Ian grinned. “Remember when you said how useless an astronomer in the Bronze Age was? You’re our damned passport to these people!”

“Let’s hope I’m as persuasive to all the Grandmothers as I was to Dhinwarn. She had a personal reason to like us. I get the impression that a lot of the others are pretty xenophobic.”

The horses turned away from the monument itself, toward one of the big half-timbered roundhouses. Another chorus of girls sang and danced an intricate measure around them. Waiting to meet them were a clump of older women, wrapped in cloaks and silent dignity.

“End-of-semester exams,” Doreen muttered, feeling her stomach clench.

“What’s that sound?” Miskelefol said, craning his neck.

There was a full moon tonight, but it was hidden by high scudding cloud. Nothing showed on the water, only an occasional gleam of white as an oar stroked the calm surface of the bay. They dared not show lights, and only the loom of the land to his right kept them from being completely lost, that and the instincts of a life spent at sea.

Isketerol cocked his head to one side, lifting the helmet. “Sort of a buzzing sound, isn’t it?” he said. “I don’t know, some sort of insect?” The life here was still fairly strange to him. “At least it isn’t raining much.”

“Hurrah, the first time in months,” Miskelefol said dolorously.
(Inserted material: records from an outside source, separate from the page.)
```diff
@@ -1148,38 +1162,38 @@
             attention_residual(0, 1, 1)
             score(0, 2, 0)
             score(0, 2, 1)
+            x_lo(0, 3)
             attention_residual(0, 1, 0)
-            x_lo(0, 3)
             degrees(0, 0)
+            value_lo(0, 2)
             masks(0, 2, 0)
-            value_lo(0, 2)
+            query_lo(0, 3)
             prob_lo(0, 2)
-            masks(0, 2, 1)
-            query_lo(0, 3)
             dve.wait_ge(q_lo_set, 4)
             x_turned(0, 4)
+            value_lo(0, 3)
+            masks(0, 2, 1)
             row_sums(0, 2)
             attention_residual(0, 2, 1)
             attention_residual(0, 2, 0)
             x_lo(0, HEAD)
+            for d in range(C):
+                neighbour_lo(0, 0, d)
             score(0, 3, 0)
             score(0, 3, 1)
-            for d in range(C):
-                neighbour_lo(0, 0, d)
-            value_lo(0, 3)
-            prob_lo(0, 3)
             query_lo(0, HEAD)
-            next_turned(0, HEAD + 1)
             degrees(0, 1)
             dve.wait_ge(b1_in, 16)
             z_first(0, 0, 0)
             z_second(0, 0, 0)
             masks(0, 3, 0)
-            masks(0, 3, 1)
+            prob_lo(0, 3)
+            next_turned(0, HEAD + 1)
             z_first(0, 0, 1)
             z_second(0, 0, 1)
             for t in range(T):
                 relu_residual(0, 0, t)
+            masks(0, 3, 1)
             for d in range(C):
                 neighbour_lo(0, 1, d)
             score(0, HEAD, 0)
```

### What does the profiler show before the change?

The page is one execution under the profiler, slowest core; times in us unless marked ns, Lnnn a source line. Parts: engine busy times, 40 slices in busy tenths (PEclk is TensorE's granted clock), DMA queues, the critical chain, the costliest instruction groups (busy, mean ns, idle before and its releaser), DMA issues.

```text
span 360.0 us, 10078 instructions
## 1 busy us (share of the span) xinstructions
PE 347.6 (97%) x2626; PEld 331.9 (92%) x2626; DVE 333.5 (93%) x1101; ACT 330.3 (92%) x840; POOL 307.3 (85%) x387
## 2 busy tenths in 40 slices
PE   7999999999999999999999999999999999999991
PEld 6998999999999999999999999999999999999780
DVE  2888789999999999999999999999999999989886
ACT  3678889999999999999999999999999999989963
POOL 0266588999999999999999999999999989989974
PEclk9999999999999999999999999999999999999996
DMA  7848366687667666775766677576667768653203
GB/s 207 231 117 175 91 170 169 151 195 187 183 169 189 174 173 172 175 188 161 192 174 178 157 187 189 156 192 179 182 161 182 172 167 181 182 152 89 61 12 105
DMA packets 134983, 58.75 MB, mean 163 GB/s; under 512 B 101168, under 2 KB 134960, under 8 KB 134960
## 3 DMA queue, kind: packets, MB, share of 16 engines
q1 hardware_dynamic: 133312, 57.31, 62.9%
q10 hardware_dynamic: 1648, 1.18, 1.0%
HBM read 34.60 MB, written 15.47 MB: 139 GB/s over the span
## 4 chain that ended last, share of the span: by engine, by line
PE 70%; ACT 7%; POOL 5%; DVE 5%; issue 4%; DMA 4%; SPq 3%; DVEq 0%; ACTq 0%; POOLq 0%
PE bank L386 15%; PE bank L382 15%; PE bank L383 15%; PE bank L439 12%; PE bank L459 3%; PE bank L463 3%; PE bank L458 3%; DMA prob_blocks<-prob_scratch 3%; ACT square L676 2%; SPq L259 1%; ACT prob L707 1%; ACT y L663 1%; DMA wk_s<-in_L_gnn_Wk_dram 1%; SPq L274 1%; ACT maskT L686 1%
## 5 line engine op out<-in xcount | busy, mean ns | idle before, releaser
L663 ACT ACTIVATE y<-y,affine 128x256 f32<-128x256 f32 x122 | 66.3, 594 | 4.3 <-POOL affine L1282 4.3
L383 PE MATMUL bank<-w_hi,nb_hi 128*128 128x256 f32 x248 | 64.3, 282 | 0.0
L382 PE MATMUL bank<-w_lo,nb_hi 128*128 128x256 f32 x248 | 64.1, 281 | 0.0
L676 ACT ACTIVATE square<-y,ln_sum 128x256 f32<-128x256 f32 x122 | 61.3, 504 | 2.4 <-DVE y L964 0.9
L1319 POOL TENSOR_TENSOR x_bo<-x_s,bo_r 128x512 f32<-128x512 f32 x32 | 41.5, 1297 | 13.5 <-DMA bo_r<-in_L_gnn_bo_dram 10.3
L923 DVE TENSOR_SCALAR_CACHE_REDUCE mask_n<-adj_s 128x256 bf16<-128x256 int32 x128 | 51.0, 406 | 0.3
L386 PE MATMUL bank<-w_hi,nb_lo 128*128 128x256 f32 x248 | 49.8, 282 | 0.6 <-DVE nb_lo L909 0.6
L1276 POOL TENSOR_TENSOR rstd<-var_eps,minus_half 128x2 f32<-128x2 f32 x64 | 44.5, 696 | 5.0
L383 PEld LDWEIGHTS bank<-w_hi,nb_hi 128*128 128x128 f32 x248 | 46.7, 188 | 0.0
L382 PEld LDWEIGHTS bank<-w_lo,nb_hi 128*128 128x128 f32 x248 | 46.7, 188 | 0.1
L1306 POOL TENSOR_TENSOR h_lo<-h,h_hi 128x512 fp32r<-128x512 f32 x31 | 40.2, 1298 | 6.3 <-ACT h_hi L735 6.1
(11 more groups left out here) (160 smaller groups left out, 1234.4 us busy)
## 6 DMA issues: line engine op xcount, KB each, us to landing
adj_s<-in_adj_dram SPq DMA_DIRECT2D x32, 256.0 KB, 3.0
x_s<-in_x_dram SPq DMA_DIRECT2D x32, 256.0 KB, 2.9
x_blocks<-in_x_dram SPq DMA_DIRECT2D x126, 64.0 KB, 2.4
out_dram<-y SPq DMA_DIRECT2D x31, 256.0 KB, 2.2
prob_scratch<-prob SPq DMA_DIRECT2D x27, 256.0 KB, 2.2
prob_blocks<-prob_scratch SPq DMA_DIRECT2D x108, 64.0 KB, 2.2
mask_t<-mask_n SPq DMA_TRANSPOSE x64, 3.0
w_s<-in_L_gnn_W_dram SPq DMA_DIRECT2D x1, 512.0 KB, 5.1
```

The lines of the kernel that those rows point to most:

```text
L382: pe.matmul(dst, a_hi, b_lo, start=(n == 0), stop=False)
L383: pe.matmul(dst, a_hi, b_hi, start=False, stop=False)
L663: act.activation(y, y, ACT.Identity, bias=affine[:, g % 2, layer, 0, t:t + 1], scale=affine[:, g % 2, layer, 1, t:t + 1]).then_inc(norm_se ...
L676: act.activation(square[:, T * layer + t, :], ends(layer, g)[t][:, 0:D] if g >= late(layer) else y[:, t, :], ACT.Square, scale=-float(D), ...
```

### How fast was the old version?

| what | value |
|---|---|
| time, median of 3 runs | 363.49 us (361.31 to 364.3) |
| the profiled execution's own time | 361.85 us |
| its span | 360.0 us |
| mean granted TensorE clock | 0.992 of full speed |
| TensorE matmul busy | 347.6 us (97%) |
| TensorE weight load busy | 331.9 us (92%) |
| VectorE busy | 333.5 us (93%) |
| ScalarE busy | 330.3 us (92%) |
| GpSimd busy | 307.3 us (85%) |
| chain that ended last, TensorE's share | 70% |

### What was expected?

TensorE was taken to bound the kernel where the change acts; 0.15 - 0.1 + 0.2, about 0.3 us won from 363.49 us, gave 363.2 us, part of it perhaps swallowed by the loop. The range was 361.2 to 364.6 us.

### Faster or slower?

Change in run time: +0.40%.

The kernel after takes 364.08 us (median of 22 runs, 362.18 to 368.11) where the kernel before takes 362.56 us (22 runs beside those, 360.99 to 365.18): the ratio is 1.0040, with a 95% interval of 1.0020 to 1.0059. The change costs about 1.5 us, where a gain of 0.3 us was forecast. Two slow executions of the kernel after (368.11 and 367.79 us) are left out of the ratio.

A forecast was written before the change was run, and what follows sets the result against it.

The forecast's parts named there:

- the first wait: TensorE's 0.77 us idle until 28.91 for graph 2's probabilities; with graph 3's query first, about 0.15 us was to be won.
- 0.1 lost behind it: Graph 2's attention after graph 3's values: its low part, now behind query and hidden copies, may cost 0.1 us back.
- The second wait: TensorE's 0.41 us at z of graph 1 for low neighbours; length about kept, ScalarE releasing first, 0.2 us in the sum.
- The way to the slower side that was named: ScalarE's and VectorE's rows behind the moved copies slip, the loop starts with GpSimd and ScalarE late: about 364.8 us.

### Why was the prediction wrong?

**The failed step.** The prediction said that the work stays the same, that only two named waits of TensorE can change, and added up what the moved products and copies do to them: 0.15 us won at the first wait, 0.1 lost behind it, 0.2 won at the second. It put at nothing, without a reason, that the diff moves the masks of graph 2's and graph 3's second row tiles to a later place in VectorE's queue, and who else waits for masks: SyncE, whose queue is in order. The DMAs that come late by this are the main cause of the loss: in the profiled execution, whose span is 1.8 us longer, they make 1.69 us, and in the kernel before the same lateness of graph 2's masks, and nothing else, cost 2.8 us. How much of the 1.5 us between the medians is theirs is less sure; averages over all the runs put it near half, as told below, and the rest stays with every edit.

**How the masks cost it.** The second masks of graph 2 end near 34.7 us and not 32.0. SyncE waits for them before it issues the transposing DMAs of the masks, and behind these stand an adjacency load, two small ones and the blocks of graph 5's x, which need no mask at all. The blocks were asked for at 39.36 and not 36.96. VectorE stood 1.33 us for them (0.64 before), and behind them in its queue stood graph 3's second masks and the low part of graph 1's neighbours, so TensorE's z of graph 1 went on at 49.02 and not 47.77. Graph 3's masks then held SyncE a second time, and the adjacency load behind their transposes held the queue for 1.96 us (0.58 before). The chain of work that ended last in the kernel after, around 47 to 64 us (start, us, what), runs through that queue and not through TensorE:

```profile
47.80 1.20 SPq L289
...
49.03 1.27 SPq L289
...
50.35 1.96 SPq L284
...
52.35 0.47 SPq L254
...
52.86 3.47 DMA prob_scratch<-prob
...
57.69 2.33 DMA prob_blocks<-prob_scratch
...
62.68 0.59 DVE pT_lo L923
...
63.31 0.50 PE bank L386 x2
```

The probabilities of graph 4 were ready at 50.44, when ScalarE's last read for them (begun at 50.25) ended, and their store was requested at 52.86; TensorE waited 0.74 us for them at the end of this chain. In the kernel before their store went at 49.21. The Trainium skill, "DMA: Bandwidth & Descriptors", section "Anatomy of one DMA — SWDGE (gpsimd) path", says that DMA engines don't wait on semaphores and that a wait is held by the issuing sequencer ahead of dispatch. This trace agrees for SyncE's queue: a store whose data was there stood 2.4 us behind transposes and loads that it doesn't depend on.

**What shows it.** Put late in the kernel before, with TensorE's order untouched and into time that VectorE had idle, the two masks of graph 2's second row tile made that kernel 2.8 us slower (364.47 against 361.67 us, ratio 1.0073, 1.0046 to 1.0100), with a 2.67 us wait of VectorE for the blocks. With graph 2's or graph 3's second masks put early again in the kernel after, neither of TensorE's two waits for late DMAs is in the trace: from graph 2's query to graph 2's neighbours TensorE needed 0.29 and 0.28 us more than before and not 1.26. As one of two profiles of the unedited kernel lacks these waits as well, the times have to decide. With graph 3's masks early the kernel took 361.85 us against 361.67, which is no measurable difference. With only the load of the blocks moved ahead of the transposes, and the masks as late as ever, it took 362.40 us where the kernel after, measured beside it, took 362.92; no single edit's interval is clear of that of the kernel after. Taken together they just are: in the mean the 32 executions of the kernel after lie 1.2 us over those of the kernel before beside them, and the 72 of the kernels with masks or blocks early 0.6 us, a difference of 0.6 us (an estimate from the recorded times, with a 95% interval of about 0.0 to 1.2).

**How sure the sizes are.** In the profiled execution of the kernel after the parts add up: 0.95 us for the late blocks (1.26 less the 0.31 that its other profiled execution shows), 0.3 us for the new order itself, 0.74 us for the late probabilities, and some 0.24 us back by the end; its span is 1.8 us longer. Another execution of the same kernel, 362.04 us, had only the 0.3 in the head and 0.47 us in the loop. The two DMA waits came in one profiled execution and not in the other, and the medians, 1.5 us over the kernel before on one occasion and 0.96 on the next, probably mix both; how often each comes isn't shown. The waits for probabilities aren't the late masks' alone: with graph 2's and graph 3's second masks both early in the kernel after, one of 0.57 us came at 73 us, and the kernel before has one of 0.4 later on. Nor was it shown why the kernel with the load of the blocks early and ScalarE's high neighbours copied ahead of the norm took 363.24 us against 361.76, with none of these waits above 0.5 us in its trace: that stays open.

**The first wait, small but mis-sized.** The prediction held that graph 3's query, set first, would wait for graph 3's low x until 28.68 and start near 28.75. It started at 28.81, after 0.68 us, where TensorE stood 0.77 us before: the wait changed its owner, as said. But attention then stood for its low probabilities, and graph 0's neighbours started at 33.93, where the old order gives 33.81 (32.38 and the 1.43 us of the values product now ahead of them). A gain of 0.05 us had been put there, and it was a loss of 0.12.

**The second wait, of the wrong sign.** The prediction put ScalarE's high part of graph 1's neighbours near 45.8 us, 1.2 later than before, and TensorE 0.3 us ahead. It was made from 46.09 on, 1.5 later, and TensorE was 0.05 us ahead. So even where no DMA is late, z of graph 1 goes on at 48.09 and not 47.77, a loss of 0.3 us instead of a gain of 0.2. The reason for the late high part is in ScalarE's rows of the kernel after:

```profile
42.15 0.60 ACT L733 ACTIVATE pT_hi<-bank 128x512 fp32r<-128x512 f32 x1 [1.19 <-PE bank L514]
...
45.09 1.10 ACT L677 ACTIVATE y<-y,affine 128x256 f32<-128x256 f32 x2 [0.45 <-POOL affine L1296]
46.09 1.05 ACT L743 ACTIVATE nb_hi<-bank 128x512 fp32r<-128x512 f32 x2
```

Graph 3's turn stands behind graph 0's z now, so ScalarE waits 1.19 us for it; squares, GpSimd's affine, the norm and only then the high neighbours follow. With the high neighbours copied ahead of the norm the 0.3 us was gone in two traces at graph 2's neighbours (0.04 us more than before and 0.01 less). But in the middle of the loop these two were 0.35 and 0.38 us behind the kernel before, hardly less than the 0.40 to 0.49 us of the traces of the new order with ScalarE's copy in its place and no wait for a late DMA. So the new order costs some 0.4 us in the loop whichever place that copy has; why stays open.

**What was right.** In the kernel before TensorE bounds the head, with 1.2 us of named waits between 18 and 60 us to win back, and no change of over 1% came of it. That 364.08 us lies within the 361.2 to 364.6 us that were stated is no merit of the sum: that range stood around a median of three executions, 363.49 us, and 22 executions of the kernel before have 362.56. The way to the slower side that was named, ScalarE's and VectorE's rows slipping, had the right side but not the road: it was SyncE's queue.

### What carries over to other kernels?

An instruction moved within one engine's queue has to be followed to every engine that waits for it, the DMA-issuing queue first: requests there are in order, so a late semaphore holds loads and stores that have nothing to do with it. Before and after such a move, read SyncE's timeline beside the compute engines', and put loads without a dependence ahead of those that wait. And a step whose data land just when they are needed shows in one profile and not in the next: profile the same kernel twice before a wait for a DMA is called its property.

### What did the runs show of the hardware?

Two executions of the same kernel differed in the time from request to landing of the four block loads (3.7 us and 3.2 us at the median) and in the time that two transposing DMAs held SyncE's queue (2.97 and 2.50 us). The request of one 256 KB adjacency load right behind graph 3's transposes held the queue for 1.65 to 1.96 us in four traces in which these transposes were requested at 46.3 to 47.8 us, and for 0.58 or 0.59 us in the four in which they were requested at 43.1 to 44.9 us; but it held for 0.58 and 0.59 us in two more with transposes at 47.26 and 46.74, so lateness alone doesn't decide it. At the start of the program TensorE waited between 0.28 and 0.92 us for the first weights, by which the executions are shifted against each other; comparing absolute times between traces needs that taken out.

They snared a quiet chuckle, and then their craft swung apart. There were five of them in all, long low things like miniature galleys, each with ten oars to a side. The Yare and Sea Wolf had towed them here, but stayed well off to sea now. The night breeze was directly out of the west, and it would pin any ship at anchor into its port. Even with the Yare’s ability to beat to windward he wouldn’t like to have to claw off this coast right now, particularly with the shallow water and shifting sandbars common through here. He risked a brief flash of lamplight to check the compass strapped to his left wrist. Marvelous things, he thought again.

“Take a turn around the canoes,” he whispered to the helmsman.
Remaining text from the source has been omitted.